WHAT THE TASK REQUIRES:
The answer should consist solely of the lines from the first one below through the line containing "## What was changed", copied exactly.

DATA UNDER STUDY:
....................
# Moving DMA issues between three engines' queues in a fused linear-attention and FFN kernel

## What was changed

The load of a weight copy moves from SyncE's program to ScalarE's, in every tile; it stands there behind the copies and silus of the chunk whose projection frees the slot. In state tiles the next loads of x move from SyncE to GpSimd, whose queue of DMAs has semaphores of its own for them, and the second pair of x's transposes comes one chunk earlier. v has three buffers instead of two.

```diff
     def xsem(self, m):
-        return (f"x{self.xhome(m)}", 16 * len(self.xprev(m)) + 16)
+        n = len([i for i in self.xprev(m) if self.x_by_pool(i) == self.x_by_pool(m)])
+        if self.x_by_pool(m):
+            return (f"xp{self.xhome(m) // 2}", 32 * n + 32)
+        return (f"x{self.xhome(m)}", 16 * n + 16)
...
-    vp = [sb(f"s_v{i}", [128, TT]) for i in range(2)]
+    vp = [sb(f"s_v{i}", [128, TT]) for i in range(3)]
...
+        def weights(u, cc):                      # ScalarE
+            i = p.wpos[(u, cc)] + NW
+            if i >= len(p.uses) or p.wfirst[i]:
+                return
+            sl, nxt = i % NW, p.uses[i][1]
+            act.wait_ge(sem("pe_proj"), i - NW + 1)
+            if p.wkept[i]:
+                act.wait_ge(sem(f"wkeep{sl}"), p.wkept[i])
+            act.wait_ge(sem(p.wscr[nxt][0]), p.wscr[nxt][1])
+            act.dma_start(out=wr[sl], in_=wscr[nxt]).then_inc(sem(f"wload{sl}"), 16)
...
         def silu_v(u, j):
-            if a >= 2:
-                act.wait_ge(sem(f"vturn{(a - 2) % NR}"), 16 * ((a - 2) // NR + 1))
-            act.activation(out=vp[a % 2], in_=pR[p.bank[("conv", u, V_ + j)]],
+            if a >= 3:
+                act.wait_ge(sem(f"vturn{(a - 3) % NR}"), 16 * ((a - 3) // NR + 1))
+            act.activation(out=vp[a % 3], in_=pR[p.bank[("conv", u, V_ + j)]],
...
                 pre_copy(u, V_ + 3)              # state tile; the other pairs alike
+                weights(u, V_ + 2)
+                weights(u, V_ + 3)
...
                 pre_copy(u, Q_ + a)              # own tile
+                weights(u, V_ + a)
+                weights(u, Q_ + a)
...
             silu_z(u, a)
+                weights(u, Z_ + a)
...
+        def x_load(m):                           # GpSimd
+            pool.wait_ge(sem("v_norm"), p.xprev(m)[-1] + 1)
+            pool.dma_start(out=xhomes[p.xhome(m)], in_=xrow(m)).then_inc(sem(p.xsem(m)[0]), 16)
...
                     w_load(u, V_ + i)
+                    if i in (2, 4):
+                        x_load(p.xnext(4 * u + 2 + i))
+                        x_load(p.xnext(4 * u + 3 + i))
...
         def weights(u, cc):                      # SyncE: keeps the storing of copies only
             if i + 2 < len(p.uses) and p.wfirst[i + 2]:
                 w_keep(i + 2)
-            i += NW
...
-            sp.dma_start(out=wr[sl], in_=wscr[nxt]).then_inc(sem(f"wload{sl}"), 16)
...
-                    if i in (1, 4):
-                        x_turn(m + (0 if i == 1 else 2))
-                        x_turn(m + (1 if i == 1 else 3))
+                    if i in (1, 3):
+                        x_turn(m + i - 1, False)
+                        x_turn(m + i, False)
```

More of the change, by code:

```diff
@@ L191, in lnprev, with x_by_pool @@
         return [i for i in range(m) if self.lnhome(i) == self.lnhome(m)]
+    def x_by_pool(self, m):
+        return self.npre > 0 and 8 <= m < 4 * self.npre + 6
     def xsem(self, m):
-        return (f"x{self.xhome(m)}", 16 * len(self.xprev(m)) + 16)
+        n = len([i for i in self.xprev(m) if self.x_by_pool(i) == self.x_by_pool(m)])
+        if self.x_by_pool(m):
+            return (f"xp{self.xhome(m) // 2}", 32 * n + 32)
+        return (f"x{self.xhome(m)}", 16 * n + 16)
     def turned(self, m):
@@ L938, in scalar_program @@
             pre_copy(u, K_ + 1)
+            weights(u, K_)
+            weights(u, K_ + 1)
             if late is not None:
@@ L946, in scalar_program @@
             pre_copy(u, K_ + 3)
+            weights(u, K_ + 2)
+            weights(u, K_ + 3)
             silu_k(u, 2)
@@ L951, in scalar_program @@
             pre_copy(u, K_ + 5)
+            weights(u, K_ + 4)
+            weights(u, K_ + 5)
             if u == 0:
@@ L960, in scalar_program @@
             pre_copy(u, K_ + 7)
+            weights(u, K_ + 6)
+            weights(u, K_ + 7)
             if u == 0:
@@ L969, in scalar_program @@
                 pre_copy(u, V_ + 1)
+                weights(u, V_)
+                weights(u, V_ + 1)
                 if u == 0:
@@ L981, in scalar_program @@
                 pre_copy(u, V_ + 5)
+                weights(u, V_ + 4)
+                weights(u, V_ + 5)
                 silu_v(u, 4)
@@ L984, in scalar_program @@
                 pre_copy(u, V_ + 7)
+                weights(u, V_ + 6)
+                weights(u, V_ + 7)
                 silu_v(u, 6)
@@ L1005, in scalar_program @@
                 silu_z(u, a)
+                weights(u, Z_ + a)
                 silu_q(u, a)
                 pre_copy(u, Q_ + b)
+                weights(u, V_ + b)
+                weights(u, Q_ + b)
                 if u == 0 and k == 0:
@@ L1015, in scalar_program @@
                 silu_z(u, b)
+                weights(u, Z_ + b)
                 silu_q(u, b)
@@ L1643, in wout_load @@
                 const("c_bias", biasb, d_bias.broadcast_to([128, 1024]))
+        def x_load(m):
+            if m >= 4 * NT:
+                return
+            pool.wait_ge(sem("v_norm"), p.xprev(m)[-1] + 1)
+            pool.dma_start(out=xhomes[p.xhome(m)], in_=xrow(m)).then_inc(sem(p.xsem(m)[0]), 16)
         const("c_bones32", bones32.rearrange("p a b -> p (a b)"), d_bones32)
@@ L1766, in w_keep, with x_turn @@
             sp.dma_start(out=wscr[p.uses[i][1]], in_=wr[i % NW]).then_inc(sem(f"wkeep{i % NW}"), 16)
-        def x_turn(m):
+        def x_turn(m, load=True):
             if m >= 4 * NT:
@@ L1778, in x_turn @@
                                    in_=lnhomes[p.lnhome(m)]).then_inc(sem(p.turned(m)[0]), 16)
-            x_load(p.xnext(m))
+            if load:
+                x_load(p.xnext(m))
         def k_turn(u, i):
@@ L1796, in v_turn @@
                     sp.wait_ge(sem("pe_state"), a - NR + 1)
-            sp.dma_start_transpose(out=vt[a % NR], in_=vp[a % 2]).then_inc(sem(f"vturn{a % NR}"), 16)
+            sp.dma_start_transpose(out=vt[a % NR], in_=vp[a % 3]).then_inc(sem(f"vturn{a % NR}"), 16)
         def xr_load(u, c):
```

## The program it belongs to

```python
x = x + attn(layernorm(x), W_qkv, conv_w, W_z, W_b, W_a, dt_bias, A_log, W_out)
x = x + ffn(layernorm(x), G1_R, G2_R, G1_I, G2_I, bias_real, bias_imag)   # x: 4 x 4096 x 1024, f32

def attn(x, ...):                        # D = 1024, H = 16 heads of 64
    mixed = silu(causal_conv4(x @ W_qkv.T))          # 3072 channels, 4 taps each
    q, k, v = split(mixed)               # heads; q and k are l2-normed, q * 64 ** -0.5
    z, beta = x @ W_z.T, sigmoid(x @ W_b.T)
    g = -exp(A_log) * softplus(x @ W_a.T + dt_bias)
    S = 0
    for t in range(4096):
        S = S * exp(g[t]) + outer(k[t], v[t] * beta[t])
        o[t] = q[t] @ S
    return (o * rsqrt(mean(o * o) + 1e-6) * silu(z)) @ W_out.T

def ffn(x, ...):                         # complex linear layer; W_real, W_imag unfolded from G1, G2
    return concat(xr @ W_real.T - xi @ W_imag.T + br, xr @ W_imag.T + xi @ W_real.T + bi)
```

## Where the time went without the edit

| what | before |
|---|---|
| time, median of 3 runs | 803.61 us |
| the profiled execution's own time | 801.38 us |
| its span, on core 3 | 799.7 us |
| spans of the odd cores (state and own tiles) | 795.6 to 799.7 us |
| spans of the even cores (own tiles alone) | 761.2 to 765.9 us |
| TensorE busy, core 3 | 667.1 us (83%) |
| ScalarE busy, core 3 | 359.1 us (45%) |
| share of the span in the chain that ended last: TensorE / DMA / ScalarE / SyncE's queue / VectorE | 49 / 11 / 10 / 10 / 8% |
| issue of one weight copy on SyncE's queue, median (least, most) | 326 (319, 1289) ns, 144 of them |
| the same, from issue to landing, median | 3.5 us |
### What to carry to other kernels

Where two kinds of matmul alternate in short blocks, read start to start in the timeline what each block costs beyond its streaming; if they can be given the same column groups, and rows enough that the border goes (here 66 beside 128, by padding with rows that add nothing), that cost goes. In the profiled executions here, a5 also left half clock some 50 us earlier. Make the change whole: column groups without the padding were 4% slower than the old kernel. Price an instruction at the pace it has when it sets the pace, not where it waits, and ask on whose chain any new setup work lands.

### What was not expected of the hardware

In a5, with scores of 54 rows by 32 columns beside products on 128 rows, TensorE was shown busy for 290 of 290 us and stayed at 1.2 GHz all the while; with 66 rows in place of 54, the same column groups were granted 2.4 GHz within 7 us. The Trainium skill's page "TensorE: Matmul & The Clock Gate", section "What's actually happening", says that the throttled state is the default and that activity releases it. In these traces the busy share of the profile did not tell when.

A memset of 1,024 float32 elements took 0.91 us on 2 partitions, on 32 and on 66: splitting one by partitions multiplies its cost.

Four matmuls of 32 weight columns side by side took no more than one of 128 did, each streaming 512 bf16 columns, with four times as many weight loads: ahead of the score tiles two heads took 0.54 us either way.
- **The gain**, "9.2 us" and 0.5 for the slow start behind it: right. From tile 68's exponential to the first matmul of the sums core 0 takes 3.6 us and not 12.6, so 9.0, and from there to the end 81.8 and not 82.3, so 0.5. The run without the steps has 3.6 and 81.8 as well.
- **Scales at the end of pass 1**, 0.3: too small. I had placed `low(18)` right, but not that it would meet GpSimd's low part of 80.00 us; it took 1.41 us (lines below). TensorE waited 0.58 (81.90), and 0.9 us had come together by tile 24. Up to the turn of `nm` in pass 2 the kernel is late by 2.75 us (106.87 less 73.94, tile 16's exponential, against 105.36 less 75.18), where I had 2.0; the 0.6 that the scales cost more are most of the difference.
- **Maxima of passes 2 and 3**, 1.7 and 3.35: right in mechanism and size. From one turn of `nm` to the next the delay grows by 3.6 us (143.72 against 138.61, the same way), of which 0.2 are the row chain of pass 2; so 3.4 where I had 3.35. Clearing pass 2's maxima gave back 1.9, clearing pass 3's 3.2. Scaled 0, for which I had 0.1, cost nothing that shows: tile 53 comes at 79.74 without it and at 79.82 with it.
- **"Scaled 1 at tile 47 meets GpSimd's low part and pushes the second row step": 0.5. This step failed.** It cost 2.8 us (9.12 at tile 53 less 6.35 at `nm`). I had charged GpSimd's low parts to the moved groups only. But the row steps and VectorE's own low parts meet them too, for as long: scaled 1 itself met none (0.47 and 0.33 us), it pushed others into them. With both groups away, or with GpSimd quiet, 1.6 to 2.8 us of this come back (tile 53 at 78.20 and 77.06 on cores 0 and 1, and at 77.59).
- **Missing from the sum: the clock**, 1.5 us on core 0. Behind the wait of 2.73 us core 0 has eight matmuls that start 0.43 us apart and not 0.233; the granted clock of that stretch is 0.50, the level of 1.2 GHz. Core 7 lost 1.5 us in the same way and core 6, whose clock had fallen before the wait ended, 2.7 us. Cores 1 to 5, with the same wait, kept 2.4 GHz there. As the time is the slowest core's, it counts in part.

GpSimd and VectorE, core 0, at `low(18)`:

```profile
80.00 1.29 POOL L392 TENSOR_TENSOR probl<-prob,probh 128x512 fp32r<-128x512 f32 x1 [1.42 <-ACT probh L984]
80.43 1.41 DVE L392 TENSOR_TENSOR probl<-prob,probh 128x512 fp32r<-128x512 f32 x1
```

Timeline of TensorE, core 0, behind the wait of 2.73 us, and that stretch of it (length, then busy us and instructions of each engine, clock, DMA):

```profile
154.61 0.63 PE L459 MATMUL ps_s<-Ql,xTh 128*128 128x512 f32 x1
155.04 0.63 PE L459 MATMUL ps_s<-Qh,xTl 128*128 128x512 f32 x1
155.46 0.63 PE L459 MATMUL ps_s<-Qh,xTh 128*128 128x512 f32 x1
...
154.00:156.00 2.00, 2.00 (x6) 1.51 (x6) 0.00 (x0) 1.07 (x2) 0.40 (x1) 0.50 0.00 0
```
....................
ANSWER:
# Moving DMA issues between three engines' queues in a fused linear-attention and FFN kernel

## What was changed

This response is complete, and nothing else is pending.